Thursday, March 9, 2023

Sister Mary Coleta, left, Sister Mary Imeldina and Sister Mary Denise, of the Missionaries of Charity, meet with Bishop Edward J. Burns after he celebrated the annual Mass for religious orders and consecrated life on Feb. 11, 2023 at the Cathedral Shrine of the Virgin of Guadalupe in Dallas. (Ben Torres/Special Contributor)

By Gina Christian
OSV News

A new study cites trusted relationships with parish priests as a deciding factor in cultivating vocations and reducing the priest-to-parishioner ratio as essential for making such encounters possible.

The 2023 “State of Priestly Vocations in the United States” by Texas-based Vocation Ministry concludes that “the overall role of priests in fostering vocations is significant,” with “around 70% of those ordained” reporting that they were invited by a priest to consider the calling.

“We know the priest is the number one factor for a young man saying ‘yes’ to the priesthood,” Vocation Ministry founder Rhonda Gruenewald told OSV News.

But as ordination numbers decline while many parishes close or merge, priests are becoming responsible for a greater number of parishioners, Gruenewald said. With increased administrative and pastoral responsibilities, clergy often have little time and energy to mentor teens and young men who might be interested in religious life.

“If that (priest-to-parishioner) number is lower, then priests can create relationships that foster vocations,” said Gruenewald, whose report draws on data from the Official Catholic Directory along with input from vocation directors and seminarians from around the country.

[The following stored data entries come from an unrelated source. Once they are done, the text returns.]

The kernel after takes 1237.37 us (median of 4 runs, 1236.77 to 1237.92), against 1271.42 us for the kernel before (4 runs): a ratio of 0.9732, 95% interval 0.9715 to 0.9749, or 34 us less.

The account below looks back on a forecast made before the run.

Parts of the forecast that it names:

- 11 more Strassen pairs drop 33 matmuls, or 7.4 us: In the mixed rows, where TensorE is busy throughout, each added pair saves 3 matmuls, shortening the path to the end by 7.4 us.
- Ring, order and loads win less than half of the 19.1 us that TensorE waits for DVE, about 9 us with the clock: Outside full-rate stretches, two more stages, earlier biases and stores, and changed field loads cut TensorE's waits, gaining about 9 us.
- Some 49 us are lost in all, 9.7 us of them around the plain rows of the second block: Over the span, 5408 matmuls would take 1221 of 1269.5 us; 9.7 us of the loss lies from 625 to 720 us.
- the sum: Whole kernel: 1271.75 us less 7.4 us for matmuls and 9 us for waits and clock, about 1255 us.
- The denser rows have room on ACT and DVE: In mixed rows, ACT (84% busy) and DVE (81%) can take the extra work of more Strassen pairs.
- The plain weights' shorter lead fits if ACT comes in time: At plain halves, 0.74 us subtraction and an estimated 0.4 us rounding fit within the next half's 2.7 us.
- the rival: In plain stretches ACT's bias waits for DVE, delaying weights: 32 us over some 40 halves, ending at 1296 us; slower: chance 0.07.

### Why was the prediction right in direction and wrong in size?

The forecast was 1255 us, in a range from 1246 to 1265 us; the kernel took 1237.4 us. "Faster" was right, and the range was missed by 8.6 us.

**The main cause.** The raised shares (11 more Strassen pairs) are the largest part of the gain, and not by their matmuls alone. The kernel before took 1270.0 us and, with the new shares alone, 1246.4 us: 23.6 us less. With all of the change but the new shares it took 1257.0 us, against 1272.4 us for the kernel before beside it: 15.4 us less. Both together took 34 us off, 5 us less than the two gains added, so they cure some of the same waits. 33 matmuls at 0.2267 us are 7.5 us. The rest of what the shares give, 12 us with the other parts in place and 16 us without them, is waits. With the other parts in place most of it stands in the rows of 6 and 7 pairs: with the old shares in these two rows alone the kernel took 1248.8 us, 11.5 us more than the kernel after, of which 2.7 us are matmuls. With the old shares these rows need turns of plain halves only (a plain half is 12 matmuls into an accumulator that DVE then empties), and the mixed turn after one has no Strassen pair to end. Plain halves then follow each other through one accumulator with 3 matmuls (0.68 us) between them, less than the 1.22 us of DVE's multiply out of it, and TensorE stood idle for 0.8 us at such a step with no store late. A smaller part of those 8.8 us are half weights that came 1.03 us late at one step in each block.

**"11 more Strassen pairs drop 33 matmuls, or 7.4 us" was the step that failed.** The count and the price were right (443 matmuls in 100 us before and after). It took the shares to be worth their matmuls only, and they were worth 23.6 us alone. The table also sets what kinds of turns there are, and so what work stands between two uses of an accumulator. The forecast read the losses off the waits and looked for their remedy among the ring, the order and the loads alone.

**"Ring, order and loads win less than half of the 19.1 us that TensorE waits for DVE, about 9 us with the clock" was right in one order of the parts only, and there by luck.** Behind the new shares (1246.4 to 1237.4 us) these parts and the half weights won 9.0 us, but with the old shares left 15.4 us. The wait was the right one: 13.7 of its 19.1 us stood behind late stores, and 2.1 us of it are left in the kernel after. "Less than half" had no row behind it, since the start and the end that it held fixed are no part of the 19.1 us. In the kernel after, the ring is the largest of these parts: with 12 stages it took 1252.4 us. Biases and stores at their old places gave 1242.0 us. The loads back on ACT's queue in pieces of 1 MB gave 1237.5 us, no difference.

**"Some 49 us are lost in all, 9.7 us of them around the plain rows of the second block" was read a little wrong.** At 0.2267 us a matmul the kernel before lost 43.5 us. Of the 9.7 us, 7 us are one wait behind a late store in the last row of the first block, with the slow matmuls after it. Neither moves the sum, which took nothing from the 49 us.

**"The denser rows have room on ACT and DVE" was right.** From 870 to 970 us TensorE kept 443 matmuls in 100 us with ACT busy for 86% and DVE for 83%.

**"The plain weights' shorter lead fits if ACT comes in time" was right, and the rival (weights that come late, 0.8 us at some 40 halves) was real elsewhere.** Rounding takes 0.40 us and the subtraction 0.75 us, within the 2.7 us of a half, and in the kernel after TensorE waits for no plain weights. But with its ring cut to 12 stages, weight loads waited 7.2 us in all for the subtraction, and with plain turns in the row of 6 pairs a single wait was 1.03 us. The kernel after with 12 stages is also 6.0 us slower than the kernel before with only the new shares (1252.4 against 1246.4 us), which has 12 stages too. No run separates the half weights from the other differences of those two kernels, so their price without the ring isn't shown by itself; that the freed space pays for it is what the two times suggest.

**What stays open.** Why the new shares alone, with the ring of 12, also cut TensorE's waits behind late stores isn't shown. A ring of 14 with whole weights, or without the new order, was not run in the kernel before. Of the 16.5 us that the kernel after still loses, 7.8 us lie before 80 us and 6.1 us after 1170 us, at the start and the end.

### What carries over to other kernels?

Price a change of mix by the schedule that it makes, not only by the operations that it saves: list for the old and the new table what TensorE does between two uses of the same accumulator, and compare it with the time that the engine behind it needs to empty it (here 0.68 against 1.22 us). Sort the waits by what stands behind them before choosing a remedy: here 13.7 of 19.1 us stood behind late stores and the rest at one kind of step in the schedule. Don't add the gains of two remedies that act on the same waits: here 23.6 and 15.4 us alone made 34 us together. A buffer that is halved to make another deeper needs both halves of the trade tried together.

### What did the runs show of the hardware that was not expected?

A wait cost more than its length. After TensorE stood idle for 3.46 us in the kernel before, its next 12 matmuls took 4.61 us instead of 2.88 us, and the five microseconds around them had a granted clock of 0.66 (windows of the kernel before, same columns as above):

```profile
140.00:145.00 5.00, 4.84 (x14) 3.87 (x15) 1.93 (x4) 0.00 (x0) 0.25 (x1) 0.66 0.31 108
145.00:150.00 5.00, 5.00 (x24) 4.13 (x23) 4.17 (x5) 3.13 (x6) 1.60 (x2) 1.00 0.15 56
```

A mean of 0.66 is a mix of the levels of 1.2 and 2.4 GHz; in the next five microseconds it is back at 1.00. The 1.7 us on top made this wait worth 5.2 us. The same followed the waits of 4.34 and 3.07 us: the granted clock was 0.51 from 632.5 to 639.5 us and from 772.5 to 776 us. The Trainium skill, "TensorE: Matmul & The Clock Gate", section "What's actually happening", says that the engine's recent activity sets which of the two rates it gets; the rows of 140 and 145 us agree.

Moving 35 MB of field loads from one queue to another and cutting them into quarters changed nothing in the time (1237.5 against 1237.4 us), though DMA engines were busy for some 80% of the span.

According to the Center for Applied Research in the Apostolate at Georgetown University (CARA), in 2022 there were 34,344 priests (24,110 diocesan, 10,234 religious) and 452 priestly ordinations in the U.S., serving 16,429 parishes and 66.5 million “parish-connected” Catholics. Just 66% of the diocesan priests were in active ministry, with an average of one active diocesan priest per parish.

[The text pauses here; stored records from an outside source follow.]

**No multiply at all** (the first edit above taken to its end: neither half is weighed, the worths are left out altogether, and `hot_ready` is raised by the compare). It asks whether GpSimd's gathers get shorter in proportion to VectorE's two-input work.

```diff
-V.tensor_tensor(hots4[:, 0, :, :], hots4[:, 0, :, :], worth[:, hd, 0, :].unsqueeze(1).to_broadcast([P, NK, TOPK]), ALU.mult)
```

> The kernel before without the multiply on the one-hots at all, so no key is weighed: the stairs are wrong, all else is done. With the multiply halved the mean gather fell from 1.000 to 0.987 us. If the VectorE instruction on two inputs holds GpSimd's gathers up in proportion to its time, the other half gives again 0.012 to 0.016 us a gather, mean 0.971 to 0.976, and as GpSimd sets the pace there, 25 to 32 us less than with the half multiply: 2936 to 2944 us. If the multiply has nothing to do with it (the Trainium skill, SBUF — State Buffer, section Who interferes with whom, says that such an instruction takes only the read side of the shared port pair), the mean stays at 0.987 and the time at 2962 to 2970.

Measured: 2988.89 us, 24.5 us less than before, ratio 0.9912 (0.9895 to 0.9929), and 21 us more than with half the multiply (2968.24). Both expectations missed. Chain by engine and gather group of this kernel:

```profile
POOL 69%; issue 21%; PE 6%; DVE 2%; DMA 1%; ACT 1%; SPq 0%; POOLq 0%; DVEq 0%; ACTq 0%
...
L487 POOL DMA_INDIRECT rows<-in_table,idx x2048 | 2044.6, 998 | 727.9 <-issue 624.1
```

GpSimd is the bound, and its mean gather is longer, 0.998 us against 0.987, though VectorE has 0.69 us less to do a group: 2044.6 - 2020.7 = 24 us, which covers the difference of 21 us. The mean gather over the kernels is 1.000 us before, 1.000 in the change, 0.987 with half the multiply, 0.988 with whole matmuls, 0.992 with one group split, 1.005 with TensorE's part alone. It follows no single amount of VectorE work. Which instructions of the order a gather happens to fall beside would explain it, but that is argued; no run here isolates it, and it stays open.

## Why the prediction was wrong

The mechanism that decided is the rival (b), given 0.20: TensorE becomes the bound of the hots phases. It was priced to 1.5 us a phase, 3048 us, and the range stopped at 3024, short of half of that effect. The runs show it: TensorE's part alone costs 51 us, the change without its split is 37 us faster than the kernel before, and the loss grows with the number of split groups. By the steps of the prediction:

The Vocations Ministry study grouped the nation’s Catholic dioceses into four tiers based on the size of their Catholic population, and then calculated how many replacement priests, seminarians and ordinations are needed in each diocese for pastoral viability, based on current conditions.

Gruenewald, who has conducted training sessions for thousands of priests, catechists, Catholic school educators and laity in more than 50 dioceses, concluded that the 2021 vocation data showed only 33 dioceses ordained enough men to satisfy a “base need ordination rate,” while 17 were meeting their “base need seminarian rate.” Another 42 dioceses had no ordinations during that period.

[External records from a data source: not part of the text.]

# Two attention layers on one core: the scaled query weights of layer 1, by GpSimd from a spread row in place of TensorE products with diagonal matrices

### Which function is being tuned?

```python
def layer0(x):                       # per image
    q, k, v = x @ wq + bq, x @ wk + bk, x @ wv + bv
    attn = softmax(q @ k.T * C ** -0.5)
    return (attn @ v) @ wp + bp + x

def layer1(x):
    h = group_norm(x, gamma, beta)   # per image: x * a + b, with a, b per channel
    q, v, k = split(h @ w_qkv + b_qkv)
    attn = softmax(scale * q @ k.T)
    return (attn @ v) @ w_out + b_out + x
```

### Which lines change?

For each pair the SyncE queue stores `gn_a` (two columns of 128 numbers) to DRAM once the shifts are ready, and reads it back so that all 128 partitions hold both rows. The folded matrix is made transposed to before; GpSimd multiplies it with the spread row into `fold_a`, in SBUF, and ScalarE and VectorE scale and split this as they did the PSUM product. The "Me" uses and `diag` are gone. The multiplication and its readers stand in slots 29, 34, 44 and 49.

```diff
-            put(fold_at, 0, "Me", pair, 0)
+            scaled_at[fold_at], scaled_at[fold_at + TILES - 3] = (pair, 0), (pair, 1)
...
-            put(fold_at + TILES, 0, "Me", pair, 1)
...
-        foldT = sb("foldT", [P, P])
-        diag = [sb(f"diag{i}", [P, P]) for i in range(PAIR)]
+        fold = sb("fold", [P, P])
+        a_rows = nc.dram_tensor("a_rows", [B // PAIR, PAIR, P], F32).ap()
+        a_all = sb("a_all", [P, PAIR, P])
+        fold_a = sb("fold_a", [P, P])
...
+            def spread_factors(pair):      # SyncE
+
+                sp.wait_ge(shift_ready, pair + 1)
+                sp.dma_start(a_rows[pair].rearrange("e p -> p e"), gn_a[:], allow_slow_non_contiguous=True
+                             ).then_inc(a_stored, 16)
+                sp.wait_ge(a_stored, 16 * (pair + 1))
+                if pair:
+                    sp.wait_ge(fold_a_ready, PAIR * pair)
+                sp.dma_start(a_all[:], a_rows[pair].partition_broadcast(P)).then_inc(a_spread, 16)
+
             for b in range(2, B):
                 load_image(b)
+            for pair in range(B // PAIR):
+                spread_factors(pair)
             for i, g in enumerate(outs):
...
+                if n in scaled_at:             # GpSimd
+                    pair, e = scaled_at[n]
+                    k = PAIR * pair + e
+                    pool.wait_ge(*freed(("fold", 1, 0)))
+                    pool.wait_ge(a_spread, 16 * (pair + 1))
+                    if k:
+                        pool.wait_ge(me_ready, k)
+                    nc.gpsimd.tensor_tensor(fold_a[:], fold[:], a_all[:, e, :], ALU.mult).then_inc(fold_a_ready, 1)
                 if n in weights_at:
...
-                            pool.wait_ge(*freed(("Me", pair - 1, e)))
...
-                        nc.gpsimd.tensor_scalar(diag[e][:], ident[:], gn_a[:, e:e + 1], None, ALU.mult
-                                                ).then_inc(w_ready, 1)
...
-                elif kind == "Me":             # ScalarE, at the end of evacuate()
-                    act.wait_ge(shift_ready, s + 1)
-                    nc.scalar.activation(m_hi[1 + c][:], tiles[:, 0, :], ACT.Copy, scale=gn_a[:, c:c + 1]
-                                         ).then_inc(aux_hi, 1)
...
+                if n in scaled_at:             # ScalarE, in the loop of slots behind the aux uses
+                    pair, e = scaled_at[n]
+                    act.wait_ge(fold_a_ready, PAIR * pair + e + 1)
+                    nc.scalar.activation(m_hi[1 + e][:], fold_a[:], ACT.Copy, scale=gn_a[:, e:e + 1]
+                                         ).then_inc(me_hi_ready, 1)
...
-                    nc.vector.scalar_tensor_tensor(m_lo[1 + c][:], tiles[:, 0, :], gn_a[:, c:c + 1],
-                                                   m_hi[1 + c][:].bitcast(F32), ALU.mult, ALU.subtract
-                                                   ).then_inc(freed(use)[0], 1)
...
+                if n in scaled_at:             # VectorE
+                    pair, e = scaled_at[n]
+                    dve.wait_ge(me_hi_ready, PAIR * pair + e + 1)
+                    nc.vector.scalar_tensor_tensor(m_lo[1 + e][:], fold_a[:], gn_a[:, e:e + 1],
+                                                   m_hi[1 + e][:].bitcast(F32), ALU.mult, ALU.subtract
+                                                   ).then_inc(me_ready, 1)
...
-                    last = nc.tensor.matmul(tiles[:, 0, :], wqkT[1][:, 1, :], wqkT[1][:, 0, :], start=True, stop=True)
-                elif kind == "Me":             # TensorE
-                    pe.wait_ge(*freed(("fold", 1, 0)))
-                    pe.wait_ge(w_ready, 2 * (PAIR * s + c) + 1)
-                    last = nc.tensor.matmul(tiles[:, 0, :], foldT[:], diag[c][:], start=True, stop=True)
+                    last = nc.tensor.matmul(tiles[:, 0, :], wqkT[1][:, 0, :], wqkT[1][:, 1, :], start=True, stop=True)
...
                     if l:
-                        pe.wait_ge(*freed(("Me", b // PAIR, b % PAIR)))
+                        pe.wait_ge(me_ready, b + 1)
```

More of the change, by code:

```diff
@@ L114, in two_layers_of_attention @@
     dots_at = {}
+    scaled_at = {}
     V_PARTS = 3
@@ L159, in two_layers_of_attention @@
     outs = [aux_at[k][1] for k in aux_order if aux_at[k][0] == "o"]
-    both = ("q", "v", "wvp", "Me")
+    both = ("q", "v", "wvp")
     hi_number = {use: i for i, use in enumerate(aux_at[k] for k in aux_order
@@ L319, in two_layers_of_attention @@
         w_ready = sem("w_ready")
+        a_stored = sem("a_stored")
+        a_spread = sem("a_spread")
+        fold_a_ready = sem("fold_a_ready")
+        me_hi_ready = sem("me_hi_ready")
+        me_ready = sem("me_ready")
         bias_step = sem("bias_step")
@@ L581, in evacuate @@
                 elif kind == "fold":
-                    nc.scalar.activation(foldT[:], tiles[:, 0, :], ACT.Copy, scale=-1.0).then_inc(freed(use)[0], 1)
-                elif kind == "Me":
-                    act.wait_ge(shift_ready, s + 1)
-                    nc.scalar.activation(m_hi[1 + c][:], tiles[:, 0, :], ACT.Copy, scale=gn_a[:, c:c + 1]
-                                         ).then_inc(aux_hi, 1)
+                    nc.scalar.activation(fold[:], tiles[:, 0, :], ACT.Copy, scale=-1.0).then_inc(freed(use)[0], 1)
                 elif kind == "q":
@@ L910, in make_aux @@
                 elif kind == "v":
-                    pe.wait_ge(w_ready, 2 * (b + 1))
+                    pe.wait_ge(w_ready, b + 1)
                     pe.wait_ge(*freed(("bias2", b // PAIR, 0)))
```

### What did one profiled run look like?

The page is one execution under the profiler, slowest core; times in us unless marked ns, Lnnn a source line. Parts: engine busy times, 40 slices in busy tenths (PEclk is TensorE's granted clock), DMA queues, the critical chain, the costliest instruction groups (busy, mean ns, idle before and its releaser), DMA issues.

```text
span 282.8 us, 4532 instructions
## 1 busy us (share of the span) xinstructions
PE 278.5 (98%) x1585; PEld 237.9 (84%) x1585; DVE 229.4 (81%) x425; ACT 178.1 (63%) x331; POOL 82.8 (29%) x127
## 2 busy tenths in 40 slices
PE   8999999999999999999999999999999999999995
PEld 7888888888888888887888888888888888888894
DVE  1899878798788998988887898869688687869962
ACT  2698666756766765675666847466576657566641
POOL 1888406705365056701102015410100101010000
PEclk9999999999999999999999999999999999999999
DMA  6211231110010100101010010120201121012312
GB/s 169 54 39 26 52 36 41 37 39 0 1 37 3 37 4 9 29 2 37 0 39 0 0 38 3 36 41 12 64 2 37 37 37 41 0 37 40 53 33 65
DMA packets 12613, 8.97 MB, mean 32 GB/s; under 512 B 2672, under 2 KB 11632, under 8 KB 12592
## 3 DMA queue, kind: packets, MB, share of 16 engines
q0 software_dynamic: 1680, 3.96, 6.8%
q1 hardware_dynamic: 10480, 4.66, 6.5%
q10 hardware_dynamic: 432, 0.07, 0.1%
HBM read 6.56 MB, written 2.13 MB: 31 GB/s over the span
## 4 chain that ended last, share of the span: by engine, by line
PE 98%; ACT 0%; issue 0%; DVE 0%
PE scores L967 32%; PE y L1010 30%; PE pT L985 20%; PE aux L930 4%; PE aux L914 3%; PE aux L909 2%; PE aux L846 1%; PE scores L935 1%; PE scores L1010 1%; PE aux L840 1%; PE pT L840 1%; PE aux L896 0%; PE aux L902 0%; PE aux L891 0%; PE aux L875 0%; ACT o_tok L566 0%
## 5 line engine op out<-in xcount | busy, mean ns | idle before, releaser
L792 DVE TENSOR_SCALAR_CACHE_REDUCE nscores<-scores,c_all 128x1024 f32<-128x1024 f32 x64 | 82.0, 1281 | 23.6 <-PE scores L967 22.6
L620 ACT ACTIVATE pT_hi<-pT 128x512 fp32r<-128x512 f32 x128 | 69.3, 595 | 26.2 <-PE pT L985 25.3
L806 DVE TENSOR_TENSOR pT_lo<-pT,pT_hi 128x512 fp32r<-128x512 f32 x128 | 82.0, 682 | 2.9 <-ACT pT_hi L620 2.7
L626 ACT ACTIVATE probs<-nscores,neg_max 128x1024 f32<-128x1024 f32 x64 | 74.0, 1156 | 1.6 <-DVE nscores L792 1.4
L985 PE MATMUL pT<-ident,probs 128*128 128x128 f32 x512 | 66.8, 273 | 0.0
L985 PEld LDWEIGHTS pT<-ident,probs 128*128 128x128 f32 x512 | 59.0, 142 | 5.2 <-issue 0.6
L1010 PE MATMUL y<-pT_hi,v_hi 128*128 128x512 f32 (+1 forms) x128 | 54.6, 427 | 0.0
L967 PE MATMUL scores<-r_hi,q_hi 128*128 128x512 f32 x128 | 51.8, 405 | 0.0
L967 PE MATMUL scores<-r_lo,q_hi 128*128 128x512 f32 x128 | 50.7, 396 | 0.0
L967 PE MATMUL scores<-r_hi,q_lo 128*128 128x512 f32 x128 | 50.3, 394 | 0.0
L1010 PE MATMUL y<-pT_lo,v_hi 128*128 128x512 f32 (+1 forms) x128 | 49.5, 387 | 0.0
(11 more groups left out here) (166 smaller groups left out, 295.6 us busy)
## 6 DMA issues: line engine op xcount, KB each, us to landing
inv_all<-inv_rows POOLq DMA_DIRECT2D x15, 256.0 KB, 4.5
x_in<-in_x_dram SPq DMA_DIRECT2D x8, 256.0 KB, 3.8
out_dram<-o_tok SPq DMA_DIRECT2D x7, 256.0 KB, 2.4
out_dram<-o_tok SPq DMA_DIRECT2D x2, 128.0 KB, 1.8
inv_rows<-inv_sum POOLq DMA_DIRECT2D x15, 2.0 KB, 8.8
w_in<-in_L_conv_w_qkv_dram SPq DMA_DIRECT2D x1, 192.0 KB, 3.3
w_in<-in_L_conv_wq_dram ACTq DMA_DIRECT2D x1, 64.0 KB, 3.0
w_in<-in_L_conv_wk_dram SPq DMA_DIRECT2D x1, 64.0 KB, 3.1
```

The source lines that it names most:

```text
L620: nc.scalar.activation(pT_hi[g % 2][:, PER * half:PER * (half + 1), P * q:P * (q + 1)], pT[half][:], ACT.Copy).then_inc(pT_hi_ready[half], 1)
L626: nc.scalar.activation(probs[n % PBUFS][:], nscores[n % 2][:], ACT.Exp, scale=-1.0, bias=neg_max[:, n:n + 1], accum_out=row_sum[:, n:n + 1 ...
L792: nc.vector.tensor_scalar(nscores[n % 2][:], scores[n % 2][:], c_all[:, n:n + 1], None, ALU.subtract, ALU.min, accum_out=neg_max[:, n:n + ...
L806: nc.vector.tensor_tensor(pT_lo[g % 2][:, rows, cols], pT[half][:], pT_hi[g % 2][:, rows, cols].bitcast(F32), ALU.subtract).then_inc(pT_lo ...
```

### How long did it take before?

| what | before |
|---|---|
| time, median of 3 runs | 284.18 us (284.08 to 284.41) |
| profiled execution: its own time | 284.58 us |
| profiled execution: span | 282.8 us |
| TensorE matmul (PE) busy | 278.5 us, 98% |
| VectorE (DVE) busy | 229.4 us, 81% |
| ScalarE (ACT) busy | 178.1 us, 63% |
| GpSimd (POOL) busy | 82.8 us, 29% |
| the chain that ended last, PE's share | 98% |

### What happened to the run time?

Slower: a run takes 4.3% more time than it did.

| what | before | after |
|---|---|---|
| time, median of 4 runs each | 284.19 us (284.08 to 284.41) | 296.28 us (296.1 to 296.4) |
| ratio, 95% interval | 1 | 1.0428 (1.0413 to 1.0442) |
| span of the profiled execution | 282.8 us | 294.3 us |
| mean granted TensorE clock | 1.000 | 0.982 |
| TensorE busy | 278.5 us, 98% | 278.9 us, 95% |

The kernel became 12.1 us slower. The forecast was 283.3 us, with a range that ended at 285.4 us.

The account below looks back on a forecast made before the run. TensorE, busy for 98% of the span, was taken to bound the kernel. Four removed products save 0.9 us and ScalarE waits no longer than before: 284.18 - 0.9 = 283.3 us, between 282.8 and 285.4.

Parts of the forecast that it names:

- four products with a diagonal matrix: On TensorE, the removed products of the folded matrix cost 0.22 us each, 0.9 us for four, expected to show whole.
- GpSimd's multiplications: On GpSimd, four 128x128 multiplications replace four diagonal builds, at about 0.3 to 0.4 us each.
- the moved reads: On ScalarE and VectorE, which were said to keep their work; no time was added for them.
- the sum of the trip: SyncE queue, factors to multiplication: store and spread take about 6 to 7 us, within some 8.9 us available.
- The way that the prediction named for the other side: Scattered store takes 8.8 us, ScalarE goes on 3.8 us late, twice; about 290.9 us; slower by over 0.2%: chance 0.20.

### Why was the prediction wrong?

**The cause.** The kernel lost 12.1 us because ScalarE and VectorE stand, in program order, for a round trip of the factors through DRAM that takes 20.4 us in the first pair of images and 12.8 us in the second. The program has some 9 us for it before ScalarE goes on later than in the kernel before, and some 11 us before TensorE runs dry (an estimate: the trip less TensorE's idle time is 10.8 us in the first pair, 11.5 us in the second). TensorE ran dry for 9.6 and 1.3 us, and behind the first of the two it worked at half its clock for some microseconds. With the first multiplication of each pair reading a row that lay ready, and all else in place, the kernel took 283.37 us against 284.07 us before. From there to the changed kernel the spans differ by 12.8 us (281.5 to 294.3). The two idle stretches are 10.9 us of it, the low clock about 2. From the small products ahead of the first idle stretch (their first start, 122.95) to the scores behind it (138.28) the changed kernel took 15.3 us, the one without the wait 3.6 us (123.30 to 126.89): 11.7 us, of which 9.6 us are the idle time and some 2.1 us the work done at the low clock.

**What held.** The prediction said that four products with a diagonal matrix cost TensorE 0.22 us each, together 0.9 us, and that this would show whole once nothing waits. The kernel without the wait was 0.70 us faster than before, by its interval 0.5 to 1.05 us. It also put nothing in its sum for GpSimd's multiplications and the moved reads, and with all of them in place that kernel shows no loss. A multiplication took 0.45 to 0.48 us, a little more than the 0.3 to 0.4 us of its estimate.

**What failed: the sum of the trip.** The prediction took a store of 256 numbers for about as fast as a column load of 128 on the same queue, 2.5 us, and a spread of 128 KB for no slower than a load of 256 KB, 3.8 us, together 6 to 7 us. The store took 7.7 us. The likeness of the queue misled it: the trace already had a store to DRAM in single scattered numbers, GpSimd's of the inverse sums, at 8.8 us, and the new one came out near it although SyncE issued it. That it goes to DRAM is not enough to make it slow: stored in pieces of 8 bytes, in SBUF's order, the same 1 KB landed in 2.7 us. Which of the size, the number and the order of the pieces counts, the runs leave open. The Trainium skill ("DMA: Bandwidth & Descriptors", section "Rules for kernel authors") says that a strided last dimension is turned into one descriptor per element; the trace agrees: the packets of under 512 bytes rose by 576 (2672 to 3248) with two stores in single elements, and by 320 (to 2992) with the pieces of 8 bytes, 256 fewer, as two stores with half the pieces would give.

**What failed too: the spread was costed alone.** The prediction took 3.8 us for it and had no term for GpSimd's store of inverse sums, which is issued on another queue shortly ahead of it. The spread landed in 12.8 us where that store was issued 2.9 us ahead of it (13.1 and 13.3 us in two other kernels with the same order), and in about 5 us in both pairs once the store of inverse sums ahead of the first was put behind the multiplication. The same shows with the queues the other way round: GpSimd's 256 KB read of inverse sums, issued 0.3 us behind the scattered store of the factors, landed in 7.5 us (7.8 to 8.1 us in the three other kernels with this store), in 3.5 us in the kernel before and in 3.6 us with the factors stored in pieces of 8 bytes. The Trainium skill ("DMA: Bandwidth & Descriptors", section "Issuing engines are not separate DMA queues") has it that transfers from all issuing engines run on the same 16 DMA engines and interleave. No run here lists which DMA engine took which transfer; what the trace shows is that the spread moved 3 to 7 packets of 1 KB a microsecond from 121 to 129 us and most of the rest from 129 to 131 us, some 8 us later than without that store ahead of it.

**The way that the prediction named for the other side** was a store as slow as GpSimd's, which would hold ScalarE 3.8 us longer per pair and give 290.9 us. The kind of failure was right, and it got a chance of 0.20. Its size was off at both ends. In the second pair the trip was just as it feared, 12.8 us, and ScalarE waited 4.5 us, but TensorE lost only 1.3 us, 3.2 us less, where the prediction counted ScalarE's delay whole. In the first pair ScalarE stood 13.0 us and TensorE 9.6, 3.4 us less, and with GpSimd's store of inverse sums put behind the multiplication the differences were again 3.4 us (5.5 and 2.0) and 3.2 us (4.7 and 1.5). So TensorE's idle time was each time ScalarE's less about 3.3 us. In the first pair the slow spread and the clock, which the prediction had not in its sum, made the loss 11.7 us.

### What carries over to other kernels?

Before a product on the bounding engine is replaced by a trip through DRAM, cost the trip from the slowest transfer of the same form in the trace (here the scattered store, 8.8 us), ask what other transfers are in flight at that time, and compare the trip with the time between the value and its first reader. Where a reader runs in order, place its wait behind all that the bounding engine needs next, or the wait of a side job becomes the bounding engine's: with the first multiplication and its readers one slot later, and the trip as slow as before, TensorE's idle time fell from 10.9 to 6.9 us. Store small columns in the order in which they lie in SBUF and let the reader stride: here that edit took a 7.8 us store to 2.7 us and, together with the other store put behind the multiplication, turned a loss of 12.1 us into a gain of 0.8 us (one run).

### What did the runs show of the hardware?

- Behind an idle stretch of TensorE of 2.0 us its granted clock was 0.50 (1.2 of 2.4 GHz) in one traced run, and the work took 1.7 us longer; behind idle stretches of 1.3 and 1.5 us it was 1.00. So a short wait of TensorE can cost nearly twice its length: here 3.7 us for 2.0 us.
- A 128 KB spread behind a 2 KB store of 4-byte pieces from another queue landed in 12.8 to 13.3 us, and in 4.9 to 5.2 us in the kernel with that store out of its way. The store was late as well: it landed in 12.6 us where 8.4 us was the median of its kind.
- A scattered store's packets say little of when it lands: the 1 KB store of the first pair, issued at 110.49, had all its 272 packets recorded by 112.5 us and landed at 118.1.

She admits that the data “might be difficult for some to digest.”

CARA executive director Jesuit Father Thomas Gaunt, who reviewed the Vocations Ministry report, told OSV News the study did not account for shifts in the Catholic population across the U.S., which have led to a “massive movement of Catholics out of the cities and into the suburbs, and from the Northeast and Midwest to the South and West” of the nation.

However, Father Gaunt noted the report was correct in its “overall contention on targeting the importance of relationships in encouraging vocations.”

Of the four population tiers in the Vocations Ministry report, the highest-performing group was that with the lowest population and the lowest priest-to-parishioner ratio. Dioceses in this tier — which included Lincoln, Nebraska; Tulsa, Oklahoma; and Reno, Nevada — typically ordain six times as many men as do the nation’s most populous dioceses.

Gruenewald stressed that Catholics have plenty of options for countering the declines in priestly vocations — such as regular prayer, education about vocations and how to foster them, affirmation of current priests and seminarians, and youth ministry.

“Priests and parishioners need to find those pockets where young people are and bring the vocations message to them,” she told OSV News. “Instead of throwing our hands up and saying, ‘Oh well,’ we need to be intentional and strategic. Vocations can happen if you believe. Let’s get to work.”